Second Circuit Confirms Constitutional Limit on Mandatory § 1226(c) Detention: Bond Hearing Required Once Detention Becomes Unreasonably Prolonged, With Government’s Clear-and-Convincing Burden
Introduction
In Black v. Almodovar and G.M. v. Almodovar, the United States Court of Appeals for the Second Circuit denied rehearing en banc of a panel decision that set an important constitutional limit on “mandatory” immigration detention under 8 U.S.C. § 1226(c). The panel held in Black v. Decker, 103 F.4th 133 (2d Cir. 2024), that due process prohibits unreasonably prolonged detention under § 1226(c) without an individualized bond hearing. At that hearing, the government must justify continued custody by clear and convincing evidence, and the immigration judge must consider the noncitizen’s ability to pay and alternatives to detention.
The en banc vote produced a sharply divided court. Judge Lohier (joined by six judges) concurred in denying rehearing, relying on a joint statement by the panel’s senior judges (Chin and Carney) defending the ruling. Two separate dissents (Judge Nardini, joined by the Chief Judge and three others; and Judge Menashi, joined by the Chief Judge and two others) urged en banc correction, arguing that the panel flattened meaningful statutory differences, misapplied due process, and effectively invalidated Congress’s mandatory detention scheme. The denial leaves the panel’s constitutional rule binding across the Second Circuit (New York, Connecticut, and Vermont).

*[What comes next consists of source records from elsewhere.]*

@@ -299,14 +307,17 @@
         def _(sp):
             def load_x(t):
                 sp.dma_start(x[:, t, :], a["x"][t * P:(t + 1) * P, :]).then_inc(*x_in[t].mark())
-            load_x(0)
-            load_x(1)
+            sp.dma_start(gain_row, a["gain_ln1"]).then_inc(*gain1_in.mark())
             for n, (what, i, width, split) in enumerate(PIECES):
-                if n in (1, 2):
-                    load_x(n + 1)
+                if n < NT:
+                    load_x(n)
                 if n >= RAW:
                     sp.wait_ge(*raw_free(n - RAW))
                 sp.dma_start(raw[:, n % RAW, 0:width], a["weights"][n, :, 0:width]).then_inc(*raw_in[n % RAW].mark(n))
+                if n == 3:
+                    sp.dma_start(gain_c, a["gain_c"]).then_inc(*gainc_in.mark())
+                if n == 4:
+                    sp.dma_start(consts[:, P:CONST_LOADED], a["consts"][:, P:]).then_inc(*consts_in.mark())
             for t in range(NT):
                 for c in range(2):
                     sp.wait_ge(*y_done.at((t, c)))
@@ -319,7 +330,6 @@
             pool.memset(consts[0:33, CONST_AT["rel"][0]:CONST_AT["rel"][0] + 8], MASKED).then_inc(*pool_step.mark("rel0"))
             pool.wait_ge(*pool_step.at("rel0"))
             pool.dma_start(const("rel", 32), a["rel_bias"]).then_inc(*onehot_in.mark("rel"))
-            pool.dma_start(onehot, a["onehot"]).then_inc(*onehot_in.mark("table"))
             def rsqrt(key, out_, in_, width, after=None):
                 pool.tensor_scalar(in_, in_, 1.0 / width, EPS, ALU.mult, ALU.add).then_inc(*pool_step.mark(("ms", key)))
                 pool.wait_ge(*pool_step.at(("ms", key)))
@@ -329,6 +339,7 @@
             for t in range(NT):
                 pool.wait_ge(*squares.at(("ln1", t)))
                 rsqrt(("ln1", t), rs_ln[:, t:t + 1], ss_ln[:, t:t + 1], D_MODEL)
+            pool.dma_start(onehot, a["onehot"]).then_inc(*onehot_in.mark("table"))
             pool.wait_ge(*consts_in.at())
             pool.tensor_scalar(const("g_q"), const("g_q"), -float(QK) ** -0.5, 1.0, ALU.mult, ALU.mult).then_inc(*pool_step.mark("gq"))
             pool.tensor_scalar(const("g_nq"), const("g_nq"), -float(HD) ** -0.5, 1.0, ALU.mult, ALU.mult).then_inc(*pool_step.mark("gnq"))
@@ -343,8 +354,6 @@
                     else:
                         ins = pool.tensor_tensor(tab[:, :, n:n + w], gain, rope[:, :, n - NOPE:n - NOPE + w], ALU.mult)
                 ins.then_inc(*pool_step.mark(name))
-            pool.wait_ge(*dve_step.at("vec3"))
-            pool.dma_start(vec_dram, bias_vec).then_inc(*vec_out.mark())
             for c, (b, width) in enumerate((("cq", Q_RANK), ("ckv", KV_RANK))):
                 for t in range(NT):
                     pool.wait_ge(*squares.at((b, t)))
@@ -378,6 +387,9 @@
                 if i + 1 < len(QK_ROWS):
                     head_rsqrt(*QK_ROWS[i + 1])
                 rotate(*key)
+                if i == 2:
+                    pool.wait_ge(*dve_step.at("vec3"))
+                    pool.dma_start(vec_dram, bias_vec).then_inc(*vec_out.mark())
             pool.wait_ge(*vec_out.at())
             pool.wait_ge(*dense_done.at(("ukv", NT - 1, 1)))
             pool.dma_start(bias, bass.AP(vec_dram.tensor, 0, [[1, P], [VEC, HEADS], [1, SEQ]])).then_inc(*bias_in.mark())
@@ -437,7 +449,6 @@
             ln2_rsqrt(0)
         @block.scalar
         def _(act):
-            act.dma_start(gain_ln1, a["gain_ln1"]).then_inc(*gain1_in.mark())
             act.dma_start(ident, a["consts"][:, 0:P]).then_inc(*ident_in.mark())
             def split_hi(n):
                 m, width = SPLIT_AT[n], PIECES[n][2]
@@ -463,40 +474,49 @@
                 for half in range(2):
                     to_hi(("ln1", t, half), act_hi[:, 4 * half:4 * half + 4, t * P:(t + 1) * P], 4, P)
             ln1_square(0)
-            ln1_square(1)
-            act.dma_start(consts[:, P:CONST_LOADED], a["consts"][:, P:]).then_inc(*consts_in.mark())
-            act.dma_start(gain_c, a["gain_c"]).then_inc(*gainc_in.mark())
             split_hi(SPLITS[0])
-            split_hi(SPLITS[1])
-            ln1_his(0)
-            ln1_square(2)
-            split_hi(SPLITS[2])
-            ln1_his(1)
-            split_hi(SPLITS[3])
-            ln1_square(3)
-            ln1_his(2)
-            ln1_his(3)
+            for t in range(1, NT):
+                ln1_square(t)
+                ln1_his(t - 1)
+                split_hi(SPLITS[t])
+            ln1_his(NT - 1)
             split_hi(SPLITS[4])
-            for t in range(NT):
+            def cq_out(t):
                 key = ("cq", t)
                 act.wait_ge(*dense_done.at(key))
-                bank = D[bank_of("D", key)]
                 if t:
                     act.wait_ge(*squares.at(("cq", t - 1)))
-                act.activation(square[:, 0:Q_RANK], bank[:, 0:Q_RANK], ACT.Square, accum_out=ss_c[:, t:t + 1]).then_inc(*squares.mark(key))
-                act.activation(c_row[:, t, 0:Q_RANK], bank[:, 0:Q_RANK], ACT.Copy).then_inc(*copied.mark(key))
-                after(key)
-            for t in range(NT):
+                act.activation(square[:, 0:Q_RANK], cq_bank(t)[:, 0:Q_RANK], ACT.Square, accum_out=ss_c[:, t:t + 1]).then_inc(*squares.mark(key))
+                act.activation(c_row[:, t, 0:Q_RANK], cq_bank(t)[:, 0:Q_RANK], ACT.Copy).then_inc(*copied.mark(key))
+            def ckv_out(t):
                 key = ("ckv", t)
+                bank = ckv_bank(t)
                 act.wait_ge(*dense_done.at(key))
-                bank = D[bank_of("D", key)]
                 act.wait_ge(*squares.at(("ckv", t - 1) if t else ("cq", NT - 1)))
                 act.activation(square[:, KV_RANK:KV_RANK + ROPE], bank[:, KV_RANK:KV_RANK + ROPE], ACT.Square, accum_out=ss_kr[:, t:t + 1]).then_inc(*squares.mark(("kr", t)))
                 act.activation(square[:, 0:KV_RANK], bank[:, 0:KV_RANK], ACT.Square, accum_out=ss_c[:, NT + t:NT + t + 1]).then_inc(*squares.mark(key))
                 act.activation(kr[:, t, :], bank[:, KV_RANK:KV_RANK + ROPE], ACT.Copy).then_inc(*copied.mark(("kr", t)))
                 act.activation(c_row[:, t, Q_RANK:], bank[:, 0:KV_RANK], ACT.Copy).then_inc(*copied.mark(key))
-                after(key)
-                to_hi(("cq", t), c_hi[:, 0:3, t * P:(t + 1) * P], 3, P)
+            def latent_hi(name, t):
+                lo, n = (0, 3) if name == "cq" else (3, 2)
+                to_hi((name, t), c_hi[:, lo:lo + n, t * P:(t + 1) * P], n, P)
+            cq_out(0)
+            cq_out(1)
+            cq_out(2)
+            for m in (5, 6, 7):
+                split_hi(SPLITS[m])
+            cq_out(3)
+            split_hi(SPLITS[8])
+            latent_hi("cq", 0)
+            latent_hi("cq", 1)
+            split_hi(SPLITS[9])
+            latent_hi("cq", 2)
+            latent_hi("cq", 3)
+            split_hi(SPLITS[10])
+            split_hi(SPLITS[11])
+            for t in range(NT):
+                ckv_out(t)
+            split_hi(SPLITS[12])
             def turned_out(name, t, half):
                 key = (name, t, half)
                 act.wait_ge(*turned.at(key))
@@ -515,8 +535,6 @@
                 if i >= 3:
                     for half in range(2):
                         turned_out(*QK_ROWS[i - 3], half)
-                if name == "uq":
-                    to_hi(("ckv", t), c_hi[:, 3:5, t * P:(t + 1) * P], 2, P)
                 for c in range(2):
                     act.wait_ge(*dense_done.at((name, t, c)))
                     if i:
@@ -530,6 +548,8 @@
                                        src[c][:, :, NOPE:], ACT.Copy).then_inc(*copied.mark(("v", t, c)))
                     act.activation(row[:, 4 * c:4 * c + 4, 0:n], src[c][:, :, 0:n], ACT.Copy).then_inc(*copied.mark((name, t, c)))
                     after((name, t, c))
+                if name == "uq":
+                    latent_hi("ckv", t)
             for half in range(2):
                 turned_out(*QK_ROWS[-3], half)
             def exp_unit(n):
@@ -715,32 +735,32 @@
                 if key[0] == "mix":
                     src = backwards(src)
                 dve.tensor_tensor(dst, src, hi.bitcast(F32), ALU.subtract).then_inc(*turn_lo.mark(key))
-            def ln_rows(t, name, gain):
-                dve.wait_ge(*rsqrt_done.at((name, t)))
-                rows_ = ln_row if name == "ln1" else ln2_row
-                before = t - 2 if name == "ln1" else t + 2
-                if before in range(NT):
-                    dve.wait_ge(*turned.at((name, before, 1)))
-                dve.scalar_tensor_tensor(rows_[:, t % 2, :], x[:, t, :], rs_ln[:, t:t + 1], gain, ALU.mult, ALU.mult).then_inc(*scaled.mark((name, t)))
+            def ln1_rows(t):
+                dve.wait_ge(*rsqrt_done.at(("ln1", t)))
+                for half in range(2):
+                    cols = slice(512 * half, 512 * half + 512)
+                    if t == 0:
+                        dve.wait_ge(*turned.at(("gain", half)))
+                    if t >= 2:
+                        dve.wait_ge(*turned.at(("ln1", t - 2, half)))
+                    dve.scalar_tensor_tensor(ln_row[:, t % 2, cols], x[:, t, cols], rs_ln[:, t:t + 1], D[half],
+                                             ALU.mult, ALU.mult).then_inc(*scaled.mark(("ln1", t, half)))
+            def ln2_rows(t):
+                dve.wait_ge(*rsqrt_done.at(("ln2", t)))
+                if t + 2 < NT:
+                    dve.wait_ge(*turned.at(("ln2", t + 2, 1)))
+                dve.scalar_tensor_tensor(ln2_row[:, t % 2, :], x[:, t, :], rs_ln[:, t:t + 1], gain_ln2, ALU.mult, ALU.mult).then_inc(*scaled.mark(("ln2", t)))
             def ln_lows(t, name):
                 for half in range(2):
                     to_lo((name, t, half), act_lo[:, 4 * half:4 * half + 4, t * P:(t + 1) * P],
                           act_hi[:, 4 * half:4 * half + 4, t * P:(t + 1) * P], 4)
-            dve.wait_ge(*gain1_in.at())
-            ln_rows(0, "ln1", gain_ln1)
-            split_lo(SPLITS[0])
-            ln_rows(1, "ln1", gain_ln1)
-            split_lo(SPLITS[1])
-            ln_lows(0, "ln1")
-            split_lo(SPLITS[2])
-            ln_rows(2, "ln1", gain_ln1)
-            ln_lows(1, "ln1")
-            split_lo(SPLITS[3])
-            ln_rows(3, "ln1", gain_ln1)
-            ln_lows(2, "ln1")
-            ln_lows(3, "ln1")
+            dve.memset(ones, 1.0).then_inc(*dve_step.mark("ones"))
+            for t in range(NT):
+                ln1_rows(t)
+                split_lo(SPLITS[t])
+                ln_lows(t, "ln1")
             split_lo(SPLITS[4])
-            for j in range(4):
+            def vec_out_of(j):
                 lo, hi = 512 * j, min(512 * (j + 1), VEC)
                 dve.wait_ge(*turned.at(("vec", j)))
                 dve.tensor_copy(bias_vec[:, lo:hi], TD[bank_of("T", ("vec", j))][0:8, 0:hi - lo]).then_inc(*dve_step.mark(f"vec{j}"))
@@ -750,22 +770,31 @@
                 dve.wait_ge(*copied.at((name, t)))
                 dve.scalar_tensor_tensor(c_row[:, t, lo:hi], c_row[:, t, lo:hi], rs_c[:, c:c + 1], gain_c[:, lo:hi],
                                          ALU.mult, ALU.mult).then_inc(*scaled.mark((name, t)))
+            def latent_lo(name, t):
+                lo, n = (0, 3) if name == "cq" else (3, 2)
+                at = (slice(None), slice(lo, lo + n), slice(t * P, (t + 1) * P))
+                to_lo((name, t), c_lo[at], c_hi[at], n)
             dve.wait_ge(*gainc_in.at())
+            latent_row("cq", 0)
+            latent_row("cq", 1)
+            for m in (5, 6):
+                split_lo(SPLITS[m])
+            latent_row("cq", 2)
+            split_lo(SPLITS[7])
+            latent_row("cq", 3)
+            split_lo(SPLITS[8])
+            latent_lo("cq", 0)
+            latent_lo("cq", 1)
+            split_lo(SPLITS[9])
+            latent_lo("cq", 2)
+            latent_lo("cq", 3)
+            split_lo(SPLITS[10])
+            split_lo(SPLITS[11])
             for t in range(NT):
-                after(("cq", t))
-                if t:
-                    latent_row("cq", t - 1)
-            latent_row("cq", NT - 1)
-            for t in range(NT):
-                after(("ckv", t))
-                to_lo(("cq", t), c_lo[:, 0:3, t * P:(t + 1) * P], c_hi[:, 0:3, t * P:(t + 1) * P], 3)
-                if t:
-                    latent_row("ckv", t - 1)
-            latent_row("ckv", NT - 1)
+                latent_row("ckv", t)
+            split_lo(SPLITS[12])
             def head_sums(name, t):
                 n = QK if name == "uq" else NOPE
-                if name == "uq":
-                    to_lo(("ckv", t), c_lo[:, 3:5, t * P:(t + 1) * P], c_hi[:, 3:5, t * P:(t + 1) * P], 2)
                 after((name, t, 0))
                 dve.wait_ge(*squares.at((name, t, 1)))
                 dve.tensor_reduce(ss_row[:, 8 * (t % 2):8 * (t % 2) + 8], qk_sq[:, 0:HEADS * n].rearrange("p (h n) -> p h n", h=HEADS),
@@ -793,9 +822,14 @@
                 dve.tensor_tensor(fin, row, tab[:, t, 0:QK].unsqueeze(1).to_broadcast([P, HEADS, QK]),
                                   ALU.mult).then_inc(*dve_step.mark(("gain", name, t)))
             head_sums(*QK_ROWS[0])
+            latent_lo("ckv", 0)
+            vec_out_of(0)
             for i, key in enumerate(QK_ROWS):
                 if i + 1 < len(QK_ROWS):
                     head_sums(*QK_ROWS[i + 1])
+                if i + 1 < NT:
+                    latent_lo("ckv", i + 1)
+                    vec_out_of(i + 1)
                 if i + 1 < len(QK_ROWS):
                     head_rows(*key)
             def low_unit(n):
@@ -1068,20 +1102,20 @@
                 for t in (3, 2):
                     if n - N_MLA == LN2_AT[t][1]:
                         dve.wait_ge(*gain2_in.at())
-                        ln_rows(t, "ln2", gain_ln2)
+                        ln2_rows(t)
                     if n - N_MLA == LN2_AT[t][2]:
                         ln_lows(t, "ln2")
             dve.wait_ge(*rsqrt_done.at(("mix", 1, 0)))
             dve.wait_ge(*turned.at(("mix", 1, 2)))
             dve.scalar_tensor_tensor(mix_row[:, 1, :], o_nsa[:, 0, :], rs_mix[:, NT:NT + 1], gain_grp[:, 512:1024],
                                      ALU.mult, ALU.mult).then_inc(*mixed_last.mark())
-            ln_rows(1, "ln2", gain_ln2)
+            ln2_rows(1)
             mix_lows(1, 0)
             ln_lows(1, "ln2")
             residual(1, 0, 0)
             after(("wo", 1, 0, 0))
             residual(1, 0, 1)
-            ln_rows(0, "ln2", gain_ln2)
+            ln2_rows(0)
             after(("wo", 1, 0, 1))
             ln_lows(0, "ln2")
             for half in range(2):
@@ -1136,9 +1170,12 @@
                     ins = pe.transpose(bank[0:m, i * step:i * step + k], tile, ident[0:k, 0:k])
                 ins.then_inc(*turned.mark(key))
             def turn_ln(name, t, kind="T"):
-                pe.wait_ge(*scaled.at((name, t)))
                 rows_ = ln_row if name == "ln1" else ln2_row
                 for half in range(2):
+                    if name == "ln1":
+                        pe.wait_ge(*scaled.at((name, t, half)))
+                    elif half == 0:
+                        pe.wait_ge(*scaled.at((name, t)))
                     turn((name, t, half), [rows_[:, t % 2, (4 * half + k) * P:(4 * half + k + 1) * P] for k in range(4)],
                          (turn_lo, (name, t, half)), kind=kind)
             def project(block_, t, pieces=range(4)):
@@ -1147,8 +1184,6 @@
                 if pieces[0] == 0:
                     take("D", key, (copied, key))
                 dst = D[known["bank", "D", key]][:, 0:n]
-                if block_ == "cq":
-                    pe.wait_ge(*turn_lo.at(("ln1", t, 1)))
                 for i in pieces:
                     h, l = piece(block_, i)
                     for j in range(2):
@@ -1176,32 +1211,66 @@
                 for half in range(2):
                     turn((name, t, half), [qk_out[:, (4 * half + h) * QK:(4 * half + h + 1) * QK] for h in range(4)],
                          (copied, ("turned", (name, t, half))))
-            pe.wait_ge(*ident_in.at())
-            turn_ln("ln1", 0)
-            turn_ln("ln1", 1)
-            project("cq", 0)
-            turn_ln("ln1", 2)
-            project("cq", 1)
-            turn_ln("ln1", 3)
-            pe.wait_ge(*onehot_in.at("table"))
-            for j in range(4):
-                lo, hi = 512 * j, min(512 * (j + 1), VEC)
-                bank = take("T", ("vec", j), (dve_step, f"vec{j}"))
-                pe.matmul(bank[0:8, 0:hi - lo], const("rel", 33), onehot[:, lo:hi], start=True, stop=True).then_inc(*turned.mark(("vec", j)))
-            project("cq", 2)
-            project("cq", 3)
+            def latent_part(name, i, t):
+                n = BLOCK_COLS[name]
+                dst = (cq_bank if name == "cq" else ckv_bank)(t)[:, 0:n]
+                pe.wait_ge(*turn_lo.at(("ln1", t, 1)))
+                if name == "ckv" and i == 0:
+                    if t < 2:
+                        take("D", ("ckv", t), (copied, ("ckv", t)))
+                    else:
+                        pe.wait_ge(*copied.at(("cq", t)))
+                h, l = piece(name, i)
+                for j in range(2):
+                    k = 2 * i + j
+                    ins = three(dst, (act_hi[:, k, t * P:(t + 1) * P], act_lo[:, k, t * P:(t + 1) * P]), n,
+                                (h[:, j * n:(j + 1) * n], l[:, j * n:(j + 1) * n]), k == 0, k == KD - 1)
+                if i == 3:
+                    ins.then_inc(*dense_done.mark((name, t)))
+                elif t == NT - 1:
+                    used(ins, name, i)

The consolidated appeals involved two lawful permanent residents—Carol Williams Black and Keisy G.M.—detained under § 1226(c) for nearly eight and fourteen months respectively without bond hearings. Black won habeas relief and a bond hearing in district court (and was released on bond); G.M. was denied habeas (and later released, without a hearing, after 21 months in custody during the Covid period). On appeal, the panel recognized as-applied due process violations in both detentions.
Summary of the Opinion
The court denied rehearing en banc. As a result, the panel’s constitutional framework stands:
- Unreasonably prolonged detention under § 1226(c) without an individualized bond hearing violates the Fifth Amendment’s Due Process Clause.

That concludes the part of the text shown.